"Eğer bir daha sana bir şey sorarsam, artık benimle arkadaşlık etmezsin! Tarafımdan yeterince özür dilemede bulundum."
Musa dedi ki: "Eğer bundan sonra sana bir şey sorarsam, artık bana arkadaş olma, benden sana özür ulaştı; o zaman benden ayrılabilirsin."
(Musa) şöyle demişti: "Bundan sonra sana bir şey sorarsam artık benimle arkadaşlık etme! Elbette benim tarafımdan (ileri sürebilecek) mazeretin sonuna ulaştın."
"Sana daha başka bir şey sorarsam o zaman artık benimle arkadaş olma. Benden yeterli özür dinledin" dedi.
"Eğer bir daha sana bir şey sorarsam, artık benimle arkadaşlık etmezsin! Tarafımdan* yeterince özür dilemede bulundum."
Musa dedi ki "Bir daha sana bir şey sorarsam benimle arkadaşlığı bitir; artık senden özür dileme hakkım bitmiş olur."
Dedi ki: "Bundan sonra sana bir şey sorarsam, artık benimle arkadaşlık etme; yeterince özür duydun benden!"
(Musa) "Bundan sonra eğer sana herhangi bir şey soracak olursam artık benimle arkadaşlık yapma; zaten benden yeterince özür işittin."
Musa dedi ki: "Eğer bundan sonra sana bir şey sorarsam artık bana arkadaşlık etme. Vallahi, öyle bir durumda benden ayrılmakta mazur sayılacaksın."
(Musa:) "Bundan sonra sana bir şey soracak olursam, artık benimle arkadaşlık etme. Benden yana bir özre ulaşmış olursun" dedi.
Musa: "Eğer bundan sonra sana birşey sorarsam, artık benimle arkadaşlık etme! Doğrusu tarafımdan beyan edilecek son özre erdin."
(Musa:) "Bundan böyle sana soru soracak olursam benimle artık yoldaşlık yapmazsın: (çünkü artık) benden yana yeterince özür işittin" dedi.
Musa, "Eğer bundan sonra sana bir şey hakkında soru sorarsam, artık benimle arkadaşlık etme. Doğrusu, tarafımdan (dilenecek son) özre ulaştın (bu son özür dileyişim)" dedi.
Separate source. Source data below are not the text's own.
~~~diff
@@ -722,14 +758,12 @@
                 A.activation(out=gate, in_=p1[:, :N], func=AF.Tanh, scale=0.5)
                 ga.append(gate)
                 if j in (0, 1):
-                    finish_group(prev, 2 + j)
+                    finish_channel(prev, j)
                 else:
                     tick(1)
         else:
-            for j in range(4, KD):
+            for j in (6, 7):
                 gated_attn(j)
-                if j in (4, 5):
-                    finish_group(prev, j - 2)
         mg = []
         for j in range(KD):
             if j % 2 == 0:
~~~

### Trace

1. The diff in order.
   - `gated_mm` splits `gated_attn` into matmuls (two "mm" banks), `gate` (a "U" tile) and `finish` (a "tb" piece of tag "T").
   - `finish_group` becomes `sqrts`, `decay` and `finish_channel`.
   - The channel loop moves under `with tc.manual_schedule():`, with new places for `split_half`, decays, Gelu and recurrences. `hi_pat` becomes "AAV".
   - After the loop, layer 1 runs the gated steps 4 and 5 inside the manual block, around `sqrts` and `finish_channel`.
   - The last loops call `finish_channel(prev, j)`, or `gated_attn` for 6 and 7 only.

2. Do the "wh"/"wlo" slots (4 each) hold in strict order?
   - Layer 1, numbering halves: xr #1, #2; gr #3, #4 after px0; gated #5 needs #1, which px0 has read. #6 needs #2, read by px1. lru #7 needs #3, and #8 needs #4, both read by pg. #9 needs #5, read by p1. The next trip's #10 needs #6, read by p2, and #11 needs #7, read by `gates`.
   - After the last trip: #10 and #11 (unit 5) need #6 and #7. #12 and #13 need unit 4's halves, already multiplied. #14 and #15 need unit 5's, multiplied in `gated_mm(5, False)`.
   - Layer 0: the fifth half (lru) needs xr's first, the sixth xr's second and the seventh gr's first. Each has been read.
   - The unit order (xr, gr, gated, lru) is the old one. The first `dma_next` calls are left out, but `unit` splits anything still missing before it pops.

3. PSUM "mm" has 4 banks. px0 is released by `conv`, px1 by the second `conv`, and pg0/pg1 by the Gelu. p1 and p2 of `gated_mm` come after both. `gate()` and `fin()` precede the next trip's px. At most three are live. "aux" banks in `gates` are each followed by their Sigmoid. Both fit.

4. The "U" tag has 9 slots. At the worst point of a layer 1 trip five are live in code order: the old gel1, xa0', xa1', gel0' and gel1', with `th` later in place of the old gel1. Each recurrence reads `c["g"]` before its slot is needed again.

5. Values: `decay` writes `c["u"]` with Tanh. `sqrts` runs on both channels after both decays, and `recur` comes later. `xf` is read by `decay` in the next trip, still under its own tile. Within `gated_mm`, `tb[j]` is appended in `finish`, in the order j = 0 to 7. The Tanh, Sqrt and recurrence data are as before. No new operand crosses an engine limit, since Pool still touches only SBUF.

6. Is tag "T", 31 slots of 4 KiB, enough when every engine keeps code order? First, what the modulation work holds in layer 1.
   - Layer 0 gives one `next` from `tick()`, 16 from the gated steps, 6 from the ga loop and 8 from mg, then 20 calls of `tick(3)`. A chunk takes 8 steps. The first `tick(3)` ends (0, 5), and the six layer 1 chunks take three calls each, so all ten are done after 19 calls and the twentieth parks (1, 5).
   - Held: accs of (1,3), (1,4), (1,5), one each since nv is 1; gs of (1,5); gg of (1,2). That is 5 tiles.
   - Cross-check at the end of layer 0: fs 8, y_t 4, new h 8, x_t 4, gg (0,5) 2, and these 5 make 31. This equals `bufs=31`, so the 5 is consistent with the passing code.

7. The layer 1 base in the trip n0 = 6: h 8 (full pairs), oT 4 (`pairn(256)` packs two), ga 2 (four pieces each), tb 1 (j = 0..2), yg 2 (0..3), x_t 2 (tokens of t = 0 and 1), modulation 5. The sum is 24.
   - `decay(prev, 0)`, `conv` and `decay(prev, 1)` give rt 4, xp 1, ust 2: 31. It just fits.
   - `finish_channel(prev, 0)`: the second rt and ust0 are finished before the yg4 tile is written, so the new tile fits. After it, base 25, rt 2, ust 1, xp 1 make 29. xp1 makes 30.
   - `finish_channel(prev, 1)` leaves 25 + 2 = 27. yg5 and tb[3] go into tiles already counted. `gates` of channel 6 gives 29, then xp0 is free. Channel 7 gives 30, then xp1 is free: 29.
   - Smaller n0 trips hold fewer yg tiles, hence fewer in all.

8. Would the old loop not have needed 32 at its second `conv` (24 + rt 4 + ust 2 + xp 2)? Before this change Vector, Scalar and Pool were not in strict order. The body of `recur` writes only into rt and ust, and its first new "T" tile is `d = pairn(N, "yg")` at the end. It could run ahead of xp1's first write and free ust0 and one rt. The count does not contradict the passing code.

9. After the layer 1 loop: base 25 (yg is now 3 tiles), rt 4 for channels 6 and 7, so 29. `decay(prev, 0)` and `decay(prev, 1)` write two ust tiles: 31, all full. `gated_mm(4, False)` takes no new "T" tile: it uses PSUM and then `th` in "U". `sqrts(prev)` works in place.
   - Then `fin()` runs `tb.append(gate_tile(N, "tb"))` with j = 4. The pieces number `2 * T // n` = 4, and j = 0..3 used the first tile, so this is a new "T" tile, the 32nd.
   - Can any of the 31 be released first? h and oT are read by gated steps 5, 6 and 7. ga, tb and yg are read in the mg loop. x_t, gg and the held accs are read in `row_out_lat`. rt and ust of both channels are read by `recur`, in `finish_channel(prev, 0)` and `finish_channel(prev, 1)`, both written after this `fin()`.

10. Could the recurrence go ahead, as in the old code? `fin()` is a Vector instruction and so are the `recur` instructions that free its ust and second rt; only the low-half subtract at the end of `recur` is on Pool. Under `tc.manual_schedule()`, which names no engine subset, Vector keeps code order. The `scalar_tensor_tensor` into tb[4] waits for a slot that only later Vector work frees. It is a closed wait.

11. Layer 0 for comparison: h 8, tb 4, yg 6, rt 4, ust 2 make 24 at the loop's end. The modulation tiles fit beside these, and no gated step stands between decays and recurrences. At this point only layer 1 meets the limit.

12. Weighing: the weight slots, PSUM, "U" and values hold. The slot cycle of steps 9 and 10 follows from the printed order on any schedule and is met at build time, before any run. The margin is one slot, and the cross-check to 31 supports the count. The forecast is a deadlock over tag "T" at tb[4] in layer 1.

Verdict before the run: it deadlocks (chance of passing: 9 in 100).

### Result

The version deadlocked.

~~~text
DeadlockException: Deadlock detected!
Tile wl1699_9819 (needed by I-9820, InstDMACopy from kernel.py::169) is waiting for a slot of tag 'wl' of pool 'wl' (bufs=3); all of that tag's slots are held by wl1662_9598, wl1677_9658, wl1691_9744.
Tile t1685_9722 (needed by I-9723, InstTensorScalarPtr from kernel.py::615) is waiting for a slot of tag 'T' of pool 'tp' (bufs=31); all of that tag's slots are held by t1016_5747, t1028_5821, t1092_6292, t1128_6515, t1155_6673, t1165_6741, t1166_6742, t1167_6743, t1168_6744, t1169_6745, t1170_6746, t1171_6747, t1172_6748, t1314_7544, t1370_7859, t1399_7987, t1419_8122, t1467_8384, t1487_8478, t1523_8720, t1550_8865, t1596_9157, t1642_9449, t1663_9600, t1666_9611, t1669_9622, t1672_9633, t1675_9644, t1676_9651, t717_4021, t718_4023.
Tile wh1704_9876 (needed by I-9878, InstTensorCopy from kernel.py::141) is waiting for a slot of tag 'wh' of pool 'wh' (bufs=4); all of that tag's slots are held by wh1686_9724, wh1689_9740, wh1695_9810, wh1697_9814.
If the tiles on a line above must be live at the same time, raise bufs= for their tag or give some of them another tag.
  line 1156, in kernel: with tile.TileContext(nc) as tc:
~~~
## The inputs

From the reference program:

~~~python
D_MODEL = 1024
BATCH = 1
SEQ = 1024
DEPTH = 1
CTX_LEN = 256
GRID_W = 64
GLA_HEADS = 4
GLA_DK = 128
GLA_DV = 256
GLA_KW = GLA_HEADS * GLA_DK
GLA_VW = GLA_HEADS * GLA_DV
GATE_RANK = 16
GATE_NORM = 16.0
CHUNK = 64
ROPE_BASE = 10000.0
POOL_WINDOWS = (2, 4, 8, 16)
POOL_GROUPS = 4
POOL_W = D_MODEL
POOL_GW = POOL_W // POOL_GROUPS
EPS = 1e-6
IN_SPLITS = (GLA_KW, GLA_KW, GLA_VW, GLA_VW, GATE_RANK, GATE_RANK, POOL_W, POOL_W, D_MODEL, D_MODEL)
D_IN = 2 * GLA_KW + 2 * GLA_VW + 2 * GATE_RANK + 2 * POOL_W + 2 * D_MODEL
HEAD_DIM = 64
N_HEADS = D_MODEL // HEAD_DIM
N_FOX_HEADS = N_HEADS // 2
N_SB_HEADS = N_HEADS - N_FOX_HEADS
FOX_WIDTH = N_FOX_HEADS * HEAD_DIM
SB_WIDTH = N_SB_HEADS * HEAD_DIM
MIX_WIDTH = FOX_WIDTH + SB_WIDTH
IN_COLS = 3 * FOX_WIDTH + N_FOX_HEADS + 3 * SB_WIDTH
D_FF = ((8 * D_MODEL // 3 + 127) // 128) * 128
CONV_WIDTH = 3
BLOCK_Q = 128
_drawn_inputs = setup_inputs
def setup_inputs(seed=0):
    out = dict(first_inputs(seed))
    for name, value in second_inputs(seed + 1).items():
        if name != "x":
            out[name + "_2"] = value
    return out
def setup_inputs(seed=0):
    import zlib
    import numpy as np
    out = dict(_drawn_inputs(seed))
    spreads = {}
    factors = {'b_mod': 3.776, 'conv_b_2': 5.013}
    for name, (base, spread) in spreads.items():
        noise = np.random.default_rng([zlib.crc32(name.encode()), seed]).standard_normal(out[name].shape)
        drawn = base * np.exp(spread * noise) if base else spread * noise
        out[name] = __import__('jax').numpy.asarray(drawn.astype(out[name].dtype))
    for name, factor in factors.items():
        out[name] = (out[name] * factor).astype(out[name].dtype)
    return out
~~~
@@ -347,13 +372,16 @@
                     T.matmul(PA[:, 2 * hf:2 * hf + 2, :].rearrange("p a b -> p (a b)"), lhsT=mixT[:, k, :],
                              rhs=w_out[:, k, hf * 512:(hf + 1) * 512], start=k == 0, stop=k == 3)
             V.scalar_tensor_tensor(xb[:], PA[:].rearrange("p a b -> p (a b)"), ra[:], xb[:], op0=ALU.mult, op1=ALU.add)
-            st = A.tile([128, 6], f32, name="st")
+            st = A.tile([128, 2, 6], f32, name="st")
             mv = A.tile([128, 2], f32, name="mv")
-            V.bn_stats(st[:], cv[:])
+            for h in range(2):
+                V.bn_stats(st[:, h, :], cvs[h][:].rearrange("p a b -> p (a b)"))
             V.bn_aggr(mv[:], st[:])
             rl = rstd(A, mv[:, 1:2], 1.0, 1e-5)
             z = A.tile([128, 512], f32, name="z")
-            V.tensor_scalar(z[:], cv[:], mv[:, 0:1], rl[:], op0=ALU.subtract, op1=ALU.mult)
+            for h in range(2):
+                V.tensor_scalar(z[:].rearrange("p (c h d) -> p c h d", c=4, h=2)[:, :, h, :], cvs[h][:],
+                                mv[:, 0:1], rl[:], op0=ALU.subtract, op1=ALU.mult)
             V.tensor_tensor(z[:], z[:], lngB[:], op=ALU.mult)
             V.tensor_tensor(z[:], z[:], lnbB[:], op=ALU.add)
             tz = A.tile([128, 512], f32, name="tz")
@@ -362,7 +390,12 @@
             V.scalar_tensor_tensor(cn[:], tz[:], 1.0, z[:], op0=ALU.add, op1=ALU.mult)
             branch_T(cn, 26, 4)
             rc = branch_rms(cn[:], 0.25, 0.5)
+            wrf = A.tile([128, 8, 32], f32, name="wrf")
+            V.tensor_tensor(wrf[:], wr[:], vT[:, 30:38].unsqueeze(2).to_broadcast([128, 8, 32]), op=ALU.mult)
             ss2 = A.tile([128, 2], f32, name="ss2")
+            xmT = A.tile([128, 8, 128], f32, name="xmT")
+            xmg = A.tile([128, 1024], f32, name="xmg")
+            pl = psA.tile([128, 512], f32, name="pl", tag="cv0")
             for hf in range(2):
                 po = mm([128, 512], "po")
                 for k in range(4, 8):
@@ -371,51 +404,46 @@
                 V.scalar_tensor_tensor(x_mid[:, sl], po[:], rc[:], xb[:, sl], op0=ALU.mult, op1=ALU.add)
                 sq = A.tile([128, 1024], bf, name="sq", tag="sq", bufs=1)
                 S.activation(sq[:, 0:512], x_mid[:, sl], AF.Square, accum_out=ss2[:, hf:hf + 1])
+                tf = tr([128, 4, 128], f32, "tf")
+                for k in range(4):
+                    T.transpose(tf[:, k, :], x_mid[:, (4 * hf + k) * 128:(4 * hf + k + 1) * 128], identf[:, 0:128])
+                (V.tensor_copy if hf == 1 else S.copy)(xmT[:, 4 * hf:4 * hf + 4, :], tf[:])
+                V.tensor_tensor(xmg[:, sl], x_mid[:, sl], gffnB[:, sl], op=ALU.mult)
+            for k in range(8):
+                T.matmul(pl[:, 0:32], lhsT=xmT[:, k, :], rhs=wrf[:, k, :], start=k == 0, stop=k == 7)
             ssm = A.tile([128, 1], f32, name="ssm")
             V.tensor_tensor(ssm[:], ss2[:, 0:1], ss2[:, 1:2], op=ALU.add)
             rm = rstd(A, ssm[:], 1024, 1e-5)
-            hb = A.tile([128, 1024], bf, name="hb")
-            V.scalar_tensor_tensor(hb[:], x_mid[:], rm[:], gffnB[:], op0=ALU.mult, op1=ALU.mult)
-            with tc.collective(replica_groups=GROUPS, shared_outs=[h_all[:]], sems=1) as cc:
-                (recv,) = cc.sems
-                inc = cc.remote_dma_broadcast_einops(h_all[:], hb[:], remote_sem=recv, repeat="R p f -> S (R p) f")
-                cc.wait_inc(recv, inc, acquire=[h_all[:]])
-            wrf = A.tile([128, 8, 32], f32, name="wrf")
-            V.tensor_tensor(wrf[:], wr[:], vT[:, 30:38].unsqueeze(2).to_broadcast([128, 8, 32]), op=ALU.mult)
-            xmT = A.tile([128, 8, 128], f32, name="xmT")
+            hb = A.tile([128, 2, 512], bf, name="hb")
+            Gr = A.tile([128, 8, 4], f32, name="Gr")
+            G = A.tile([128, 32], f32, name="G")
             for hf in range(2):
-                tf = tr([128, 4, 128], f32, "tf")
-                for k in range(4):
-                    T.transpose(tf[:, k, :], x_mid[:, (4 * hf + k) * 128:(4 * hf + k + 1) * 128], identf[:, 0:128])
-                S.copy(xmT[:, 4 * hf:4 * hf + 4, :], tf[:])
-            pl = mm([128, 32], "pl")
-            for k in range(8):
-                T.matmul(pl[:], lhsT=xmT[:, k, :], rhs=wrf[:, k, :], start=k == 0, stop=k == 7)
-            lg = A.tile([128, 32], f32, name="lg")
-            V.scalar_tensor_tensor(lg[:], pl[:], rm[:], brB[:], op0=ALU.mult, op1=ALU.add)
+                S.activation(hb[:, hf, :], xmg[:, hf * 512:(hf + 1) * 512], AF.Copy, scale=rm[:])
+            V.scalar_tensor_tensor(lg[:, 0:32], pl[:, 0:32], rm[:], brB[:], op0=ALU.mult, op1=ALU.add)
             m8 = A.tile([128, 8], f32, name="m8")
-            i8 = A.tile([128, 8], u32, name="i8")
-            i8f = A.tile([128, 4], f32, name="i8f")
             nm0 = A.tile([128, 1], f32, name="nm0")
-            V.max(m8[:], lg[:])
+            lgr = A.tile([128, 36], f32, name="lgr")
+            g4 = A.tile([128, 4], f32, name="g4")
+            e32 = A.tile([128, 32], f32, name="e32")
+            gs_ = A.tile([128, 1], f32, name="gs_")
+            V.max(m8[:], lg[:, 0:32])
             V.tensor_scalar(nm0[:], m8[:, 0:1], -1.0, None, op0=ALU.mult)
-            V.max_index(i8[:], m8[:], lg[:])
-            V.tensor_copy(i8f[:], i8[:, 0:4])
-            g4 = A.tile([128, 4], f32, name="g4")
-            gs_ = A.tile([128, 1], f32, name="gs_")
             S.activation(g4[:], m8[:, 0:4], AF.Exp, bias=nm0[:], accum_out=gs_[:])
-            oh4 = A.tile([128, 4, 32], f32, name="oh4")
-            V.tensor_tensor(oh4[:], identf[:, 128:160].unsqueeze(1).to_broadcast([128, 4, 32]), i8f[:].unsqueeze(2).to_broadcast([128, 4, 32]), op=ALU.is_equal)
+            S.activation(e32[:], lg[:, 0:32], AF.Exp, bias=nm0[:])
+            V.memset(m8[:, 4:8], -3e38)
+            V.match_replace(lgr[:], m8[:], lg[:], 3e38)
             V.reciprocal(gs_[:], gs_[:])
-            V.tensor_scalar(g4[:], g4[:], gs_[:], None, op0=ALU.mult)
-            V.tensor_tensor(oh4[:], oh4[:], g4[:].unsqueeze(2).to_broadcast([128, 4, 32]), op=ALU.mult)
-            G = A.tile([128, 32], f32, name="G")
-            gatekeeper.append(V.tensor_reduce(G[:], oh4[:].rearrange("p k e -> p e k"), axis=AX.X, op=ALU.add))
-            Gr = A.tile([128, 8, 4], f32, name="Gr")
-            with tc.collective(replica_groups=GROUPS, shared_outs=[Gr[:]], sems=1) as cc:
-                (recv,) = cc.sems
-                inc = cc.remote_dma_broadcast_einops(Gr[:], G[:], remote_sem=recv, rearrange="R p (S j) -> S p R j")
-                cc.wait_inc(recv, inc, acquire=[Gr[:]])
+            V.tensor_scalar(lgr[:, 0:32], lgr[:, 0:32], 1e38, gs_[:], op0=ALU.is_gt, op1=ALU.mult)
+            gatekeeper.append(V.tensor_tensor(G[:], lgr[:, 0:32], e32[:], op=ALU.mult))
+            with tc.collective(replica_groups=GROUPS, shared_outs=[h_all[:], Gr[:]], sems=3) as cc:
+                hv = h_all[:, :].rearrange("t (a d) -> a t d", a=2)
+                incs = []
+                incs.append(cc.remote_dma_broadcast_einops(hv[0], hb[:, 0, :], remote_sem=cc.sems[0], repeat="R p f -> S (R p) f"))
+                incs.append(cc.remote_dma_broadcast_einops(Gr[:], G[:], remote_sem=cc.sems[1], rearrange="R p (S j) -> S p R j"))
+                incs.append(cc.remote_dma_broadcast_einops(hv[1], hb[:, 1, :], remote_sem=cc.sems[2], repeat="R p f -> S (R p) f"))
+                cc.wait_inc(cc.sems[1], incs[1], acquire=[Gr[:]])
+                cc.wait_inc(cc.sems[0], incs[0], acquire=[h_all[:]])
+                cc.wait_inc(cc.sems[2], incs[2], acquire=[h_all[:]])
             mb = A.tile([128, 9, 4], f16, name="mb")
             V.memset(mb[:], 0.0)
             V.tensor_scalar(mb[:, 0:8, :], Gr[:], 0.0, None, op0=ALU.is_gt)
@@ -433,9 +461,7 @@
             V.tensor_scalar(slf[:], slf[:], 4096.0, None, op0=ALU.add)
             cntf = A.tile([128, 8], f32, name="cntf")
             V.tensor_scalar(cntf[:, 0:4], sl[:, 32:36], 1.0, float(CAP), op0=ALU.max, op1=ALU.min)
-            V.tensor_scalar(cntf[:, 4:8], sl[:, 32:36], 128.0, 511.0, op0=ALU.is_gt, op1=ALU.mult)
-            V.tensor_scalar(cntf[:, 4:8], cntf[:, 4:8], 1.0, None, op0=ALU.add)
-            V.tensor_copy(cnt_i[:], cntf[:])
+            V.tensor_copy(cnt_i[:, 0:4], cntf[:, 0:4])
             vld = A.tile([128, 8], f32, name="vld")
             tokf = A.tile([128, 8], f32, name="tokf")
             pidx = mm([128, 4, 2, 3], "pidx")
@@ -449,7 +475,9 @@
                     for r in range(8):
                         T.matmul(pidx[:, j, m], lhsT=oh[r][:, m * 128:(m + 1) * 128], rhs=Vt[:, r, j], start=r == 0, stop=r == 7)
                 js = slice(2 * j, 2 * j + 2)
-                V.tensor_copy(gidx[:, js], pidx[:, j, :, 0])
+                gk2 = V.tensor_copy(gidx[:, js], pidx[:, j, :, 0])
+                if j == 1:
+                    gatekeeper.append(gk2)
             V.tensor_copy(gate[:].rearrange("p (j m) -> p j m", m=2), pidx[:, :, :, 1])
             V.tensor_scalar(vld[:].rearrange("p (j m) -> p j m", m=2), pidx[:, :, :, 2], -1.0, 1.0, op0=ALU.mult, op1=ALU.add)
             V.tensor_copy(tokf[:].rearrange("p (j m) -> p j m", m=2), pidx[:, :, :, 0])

Eğer, dedi: bundan sonra sana bir şey sorarsam artık bana musahib olma, doğrusu tarafımdan son özre erdin
(Musa) dedi ki: "Eğer bundan sonra (bir daha) sana bir şey sorarsam, artık bana arkadaş olma. (O zaman) benim tarafımdan sana özür ulaşmıştır (artık benden ayrılmakta mazur sayılırsın).
(Musa:) "Bundan sonra sana bir şey soracak olursam, artık benimle arkadaşlık etme. Benden yana bir özüre ulaşmış olursun" dedi.
(Musa): "Eğer, dedi, bundan sonra sana bir şey sorarsam benimle arkadaşlık etme. (O takdirde) tarafımdan muhakkak özre ulaşmışsındır (Benden ayrılmakda ma'zur sayılmışındır).
Eğer bundan sonra sana bir şey sorarsam; benimle arkadaşlık etme. O zaman benim tarafımdan mazur sayılırsın, dedi.
- Eğer bundan sonra sana bir şey sorarsam, benimle arkadaşlık etme. O zaman, benim tarafımdan mazur görülürsün, dedi.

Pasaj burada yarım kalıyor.